Electrophysiological Analyses

All electrophysiological experiments were performed using a commercially available electromyogram (Neuropack S1 MEB-9402; Nihon Kohden, Tokyo, Japan). Spasticity was assessed via determination of the H-max/M-max value³² and via the rate-dependent depression (RDD) of the H-reflex.⁷ Sciatic nerve was stimulated at the thigh level, and a needle pick-up electrode was inserted into the interosseous muscle. To determine the co-contraction patterns of antagonistic muscles, flat electrodes were secured onto the surfaces of the tibialis anterior and gastrocnemius muscles. Dynamic electromyograms of muscle contractions during bipedal gait were recorded, and the co-activation coefficient of the 2 muscles was determined.³³ The detailed protocols are described in Supplementary Materials.

Primary Antibodies

Supplementary Table 1 lists the primary antibodies used in the study. Specific bands were produced consistently for each antibody, and the size of each band was confirmed using a molecular weight standard (Precision Plus Kaleidoscope standard; Bio-Rad, Hercules, CA).

Immunoblotting

The spinal cords were removed and transversely cut at the lumbar enlargement (L2 to L5). Following mechanical dissociation, the spinal cords were lysed in ice-cold lysis buffer⁷ and then centrifuged at 15 000 rpm for 15 minutes. The supernatant was applied for the analysis. Equal amounts of proteins were loaded onto 4% to 12% gradient polyacrylamide gels and then transferred onto polyvinylidene difluoride membranes.³⁴ After blocking with 2.5% bovine serum albumin, the membranes were probed with primary antibodies at 4°C overnight. After washing, the membranes were incubated with appropriate secondary antibody. The products were detected using an enhanced chemiluminescence reagent (GE Healthcare, Buckinghamshire, UK) and the ImageQuant LAS 4000 instrument (GE Healthcare). Polyacrylamide gel electrophoresis was performed in triplicate for each analysis. The detailed protocols are described in Supplementary Materials.
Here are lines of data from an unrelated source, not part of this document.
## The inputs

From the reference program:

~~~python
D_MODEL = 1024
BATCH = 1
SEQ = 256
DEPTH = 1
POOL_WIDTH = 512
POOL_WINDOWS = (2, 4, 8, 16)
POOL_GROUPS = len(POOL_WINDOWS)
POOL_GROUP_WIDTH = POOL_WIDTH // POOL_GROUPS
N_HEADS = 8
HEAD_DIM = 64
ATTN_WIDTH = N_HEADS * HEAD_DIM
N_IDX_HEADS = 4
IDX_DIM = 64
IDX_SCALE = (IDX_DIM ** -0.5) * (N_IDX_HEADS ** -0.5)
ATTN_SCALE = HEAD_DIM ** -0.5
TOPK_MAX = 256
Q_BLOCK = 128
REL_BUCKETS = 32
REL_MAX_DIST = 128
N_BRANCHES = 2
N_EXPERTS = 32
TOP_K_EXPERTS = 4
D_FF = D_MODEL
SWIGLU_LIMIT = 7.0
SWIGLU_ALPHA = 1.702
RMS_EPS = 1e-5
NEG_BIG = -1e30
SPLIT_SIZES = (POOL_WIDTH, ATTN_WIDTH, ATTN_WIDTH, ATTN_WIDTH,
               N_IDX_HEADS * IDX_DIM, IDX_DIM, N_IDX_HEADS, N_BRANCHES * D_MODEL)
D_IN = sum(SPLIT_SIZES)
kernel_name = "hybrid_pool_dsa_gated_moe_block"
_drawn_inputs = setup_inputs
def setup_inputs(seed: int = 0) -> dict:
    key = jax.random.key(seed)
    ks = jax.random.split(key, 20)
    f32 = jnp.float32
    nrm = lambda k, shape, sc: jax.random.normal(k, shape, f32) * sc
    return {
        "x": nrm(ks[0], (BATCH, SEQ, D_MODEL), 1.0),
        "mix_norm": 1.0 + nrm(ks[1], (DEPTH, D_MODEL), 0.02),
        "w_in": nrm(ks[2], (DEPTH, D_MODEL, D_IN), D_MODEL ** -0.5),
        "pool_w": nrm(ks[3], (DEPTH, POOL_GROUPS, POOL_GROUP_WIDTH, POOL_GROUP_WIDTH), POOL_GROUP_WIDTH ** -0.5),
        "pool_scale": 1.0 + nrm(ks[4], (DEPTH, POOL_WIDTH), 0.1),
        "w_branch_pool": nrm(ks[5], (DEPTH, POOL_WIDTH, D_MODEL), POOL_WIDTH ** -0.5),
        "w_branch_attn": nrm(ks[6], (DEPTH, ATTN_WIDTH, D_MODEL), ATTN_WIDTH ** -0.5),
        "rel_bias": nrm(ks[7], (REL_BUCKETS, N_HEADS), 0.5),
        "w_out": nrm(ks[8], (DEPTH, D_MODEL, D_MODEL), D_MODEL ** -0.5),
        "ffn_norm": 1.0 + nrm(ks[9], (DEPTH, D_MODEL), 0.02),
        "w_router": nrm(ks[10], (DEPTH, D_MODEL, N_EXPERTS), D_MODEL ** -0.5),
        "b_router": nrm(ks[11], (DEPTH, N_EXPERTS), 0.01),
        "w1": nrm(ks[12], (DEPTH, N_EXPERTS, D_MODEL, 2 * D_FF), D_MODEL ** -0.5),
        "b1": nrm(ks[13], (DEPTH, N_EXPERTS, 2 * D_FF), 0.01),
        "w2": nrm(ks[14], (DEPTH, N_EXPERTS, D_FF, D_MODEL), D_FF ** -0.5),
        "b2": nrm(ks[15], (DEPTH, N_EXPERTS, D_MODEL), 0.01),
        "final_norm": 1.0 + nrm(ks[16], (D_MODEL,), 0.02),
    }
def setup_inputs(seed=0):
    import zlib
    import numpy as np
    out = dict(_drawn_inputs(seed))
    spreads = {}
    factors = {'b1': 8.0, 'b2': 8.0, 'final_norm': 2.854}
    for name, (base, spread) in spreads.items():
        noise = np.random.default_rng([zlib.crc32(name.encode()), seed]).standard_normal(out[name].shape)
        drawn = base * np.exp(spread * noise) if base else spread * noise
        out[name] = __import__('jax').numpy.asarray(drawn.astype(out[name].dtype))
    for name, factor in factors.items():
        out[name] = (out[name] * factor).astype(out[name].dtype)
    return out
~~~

Immunohistological Assessment of KCC2

Sections (20-µm thick) were dissected from the L2 to L5 level of animal spinal cords and prepared (n = 5 untrained and n = 7 trained).³⁵ The sections were incubated at 4°C overnight with primary antibodies. After washing, the sections were then incubated with appropriate secondary antibodies. The images were obtained using a confocal laser-scanning microscope (LSM700; Carl Zeiss, Oberkochen, Germany). KCC2 immunoreactivity was examined on the plasma membrane of motoneurons. Randomly selected motoneurons in the lamina IX were captured in axial sections at 630× magnification (total of n = 84 motoneurons from the untrained group and n = 116 motoneurons from the trained group). KCC2 immunoreactivity on the plasma membrane was measured as the index of the mean density of the immunolabeling within the membrane.⁷ KCC2 immunoreactivity in the dorsal horn was also measured.³⁶ The detailed protocols are described in Supplementary Materials.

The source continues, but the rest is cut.